Elbetteki bir polise güvenmeyeceklerdi. Polislerin buraya girme çabalarına da yüzlerce kez şahit olmuşlardı. O adamın kardeşinin rehin alındığı falan yoktu.
Bu bölgeye girip elini kolunu sallayarak dolașabilmek için bahane uyduruyordu sadece. Birlikte çalışmaları durumunda bölgeye erişim sağlayabilecekti çünkü.
Minho'nun ona biz hallederiz demesinin sebebi de tam olarak bu olmuştu. Tefecilerin burada bulunma ihtimali bile yokken bir rehin olamazdı. Polisi içeri almayacaklardı. İyi denemeydi ama başarısızdı.
"İyi yapmışsın" dedi hemen Changbin. Minho gibi bir ortağa sahip olduğu için memnundu doğrusu. Hızlı karar alıyordu.
İç çekip "Gerçekse de hallederiz zaten" diye mırıldandı Minho. Changbin saniyesinde gülmüştü "Gerçek olmasına ihtimal veriyor musun gerçekten!?
"Belli olmaz"
Polislere güvenmezdi ancak insanların gözlerine çok güvenirdi Minho.
Sinirli dursa, ciddi bir mesele konuşsa ve zaman zaman öfkelense bile o adamın gözleri gerçekten yardıma muhtaç görünüyordu.
Eh, bu söylediği her şeyin bir saçmalıktan ibaret olduğu gerçeğini değiştirmezdi tabi.
Yandan bir sırıtış eşliğinde birasına uzandı. Boğaz yakan sıvıyı midesine gönderdikten sonra ağzını tatlandırmak için birkaç kuruyemiși çiğnediğinde Changbin onun için yeni bir bardak doldurmuș ve bu saçma meseleyi bir kenara bırakarak daha önemli işlerden konuşmaya başlamışlardı.

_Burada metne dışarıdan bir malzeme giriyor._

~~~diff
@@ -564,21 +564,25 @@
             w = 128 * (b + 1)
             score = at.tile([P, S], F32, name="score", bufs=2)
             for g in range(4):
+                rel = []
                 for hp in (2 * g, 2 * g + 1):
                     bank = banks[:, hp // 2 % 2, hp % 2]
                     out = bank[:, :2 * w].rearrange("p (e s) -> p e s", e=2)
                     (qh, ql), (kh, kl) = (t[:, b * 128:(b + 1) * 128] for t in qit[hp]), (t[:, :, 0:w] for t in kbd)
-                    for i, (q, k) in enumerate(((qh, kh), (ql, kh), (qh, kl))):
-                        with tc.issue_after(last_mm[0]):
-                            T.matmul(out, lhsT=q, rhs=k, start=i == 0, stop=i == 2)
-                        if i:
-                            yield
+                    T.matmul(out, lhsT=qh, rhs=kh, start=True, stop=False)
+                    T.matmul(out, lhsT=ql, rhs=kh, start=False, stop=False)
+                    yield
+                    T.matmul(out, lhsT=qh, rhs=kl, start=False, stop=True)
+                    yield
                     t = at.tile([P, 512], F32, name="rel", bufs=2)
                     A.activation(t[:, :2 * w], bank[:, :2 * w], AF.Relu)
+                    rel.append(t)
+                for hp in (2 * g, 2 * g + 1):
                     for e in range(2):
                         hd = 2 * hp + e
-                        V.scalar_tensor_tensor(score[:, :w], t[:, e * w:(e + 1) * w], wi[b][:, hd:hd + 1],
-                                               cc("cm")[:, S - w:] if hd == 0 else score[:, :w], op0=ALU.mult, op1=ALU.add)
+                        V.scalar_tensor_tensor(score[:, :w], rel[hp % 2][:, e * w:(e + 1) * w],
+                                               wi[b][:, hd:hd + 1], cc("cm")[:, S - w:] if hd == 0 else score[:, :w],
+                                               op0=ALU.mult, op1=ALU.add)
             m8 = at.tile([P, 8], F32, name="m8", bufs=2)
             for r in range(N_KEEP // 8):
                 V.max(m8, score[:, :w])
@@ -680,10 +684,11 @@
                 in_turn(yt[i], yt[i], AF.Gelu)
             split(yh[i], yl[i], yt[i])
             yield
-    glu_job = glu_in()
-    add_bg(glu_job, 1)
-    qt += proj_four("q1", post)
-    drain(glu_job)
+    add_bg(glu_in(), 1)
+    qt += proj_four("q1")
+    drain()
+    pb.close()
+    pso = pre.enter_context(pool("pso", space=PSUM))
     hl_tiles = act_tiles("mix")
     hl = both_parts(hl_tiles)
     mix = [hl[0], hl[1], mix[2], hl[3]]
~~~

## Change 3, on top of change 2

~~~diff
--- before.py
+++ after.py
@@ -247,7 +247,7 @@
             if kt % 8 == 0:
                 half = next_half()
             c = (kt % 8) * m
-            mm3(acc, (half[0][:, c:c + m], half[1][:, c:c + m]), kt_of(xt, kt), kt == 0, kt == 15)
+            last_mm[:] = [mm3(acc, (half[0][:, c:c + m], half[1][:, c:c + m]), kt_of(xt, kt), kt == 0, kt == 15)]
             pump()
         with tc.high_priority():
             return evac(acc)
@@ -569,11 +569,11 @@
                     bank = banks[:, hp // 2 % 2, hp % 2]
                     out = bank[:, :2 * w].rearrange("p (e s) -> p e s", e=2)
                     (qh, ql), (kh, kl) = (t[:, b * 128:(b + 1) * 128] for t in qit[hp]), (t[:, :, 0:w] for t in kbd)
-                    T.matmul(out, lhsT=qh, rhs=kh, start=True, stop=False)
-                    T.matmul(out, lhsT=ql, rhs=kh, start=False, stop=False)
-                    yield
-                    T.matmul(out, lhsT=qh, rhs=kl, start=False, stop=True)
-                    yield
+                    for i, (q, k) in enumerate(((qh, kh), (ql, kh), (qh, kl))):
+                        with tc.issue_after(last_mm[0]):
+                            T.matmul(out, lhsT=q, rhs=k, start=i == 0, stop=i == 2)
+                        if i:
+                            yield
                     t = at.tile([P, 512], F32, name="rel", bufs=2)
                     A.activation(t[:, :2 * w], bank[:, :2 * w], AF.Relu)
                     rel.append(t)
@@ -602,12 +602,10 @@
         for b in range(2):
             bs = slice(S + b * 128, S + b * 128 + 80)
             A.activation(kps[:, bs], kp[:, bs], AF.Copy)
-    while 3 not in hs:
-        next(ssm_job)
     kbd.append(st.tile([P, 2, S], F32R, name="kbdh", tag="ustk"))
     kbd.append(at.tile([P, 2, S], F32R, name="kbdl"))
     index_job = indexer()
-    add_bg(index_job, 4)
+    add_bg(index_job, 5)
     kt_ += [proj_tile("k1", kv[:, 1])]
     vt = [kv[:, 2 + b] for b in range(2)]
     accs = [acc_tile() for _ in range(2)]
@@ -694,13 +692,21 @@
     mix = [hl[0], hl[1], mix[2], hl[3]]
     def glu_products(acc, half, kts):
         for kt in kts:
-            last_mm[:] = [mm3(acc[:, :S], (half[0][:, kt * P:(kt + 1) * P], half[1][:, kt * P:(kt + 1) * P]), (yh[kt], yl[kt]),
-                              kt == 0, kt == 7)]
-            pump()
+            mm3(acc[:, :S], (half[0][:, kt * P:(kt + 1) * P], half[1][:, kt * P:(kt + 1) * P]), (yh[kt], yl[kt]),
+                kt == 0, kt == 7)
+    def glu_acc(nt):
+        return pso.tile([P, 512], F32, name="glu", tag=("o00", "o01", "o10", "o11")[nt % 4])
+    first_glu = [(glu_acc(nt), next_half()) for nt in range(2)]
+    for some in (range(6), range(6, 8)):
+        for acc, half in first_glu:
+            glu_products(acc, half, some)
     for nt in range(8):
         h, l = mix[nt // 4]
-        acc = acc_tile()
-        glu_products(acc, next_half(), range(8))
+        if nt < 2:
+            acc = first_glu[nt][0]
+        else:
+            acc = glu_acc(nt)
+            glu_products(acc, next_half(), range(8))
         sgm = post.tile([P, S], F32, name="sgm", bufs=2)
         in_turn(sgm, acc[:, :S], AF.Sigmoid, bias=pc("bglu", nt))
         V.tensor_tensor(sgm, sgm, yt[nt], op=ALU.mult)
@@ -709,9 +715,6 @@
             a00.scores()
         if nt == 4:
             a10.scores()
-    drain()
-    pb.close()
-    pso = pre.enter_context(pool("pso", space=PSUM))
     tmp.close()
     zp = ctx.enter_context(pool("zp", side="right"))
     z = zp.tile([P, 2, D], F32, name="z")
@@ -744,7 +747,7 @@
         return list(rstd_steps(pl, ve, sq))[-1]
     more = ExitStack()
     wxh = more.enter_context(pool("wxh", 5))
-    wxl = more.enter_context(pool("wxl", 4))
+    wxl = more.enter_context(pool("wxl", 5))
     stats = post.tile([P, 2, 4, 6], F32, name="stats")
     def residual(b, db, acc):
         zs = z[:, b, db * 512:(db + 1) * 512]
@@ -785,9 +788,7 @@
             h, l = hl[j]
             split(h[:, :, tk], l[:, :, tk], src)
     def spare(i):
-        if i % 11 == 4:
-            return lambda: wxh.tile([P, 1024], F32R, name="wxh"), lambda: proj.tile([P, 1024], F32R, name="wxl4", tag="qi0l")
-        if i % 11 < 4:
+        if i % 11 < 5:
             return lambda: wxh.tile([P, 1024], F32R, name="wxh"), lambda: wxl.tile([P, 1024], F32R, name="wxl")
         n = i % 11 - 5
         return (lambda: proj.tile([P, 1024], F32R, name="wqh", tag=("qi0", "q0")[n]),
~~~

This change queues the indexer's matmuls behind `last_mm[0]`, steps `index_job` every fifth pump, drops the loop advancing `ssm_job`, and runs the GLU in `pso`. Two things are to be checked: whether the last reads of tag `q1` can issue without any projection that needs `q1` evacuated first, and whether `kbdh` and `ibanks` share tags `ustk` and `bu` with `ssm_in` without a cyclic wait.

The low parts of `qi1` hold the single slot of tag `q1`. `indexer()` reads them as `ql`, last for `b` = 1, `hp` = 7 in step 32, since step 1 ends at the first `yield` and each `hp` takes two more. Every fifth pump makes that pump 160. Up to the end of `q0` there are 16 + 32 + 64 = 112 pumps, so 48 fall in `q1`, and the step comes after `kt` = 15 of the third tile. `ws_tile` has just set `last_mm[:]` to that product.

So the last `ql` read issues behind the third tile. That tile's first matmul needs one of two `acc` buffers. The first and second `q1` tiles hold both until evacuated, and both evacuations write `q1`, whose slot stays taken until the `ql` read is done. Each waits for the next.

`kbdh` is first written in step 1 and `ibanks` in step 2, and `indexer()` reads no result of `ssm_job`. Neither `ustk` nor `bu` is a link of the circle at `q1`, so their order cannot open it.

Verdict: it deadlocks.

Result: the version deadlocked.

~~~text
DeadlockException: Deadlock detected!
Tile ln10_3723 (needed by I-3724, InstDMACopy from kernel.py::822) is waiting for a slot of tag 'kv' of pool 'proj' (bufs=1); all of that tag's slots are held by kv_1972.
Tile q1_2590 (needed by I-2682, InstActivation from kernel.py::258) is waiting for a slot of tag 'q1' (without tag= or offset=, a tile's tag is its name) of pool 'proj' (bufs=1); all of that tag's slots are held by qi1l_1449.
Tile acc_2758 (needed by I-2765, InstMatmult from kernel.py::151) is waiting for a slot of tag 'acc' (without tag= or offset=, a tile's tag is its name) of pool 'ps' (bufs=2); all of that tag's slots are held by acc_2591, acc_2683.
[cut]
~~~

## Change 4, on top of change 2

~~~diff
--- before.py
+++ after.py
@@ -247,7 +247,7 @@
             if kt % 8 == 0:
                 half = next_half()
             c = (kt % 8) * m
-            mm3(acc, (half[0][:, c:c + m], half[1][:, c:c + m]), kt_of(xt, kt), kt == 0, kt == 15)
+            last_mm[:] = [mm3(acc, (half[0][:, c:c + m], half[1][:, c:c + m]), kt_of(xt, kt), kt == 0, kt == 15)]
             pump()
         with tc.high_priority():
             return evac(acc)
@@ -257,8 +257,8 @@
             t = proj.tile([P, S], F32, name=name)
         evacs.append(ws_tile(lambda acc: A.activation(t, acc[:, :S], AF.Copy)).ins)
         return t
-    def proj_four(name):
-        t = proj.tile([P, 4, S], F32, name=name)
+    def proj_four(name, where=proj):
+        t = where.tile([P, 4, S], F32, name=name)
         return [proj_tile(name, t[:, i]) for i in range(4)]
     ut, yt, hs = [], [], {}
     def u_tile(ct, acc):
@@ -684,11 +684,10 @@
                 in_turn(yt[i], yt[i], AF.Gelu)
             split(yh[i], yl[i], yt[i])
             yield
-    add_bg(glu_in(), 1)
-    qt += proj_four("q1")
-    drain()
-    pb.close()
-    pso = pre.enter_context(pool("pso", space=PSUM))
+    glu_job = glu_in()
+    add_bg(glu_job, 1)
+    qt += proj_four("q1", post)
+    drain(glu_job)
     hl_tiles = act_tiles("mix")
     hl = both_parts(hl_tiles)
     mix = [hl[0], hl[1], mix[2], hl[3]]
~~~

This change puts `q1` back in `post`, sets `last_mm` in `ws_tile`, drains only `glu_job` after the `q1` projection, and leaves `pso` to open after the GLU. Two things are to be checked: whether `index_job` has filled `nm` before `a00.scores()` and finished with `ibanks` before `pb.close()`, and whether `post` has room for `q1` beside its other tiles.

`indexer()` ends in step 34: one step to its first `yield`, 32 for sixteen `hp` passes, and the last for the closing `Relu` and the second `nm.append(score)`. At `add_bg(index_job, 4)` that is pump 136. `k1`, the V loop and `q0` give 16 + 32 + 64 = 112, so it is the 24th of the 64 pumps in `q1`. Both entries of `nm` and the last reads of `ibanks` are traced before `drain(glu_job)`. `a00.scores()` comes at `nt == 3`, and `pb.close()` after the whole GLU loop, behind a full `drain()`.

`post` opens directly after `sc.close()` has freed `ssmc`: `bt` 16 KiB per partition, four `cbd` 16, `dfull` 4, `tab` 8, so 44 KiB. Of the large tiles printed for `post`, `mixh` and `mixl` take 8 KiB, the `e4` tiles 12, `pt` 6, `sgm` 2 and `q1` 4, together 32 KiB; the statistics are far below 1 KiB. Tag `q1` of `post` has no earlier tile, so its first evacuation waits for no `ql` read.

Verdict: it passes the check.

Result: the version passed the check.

Iki lider içeride bir saat geçirdikten sonra birlikte dışarı çıktılar. Kapıyı açar açmaz kulaklarını dolduran müzik sesine Minho tepki vermezken Changbin gözlerini kıstı. Beyni zonkluyordu resmen.
Bara doğru ilerleyip kendisine hafif bir şeyler istedi Minho. Bu sırada Changbin kulüpten tamamen dışarı çıkmış dışarıdaki araba yarışlarına doğru yol almıştı.
Felix nerelerde yine acaba diye düşündü Minho. Büyük ihtimalle kulübün önündeydi ve motorlardan birine atlamış Jisung ile elleșiyordu. Bazen vurdumduymazlığına hayran kalıyordu doğrusu. En azından işini sorumlulukla yürüten mükemmel bir sağ koldu. Kendi kişisel hayatında ne yaptığıyla ilgilenmiyordu Minho.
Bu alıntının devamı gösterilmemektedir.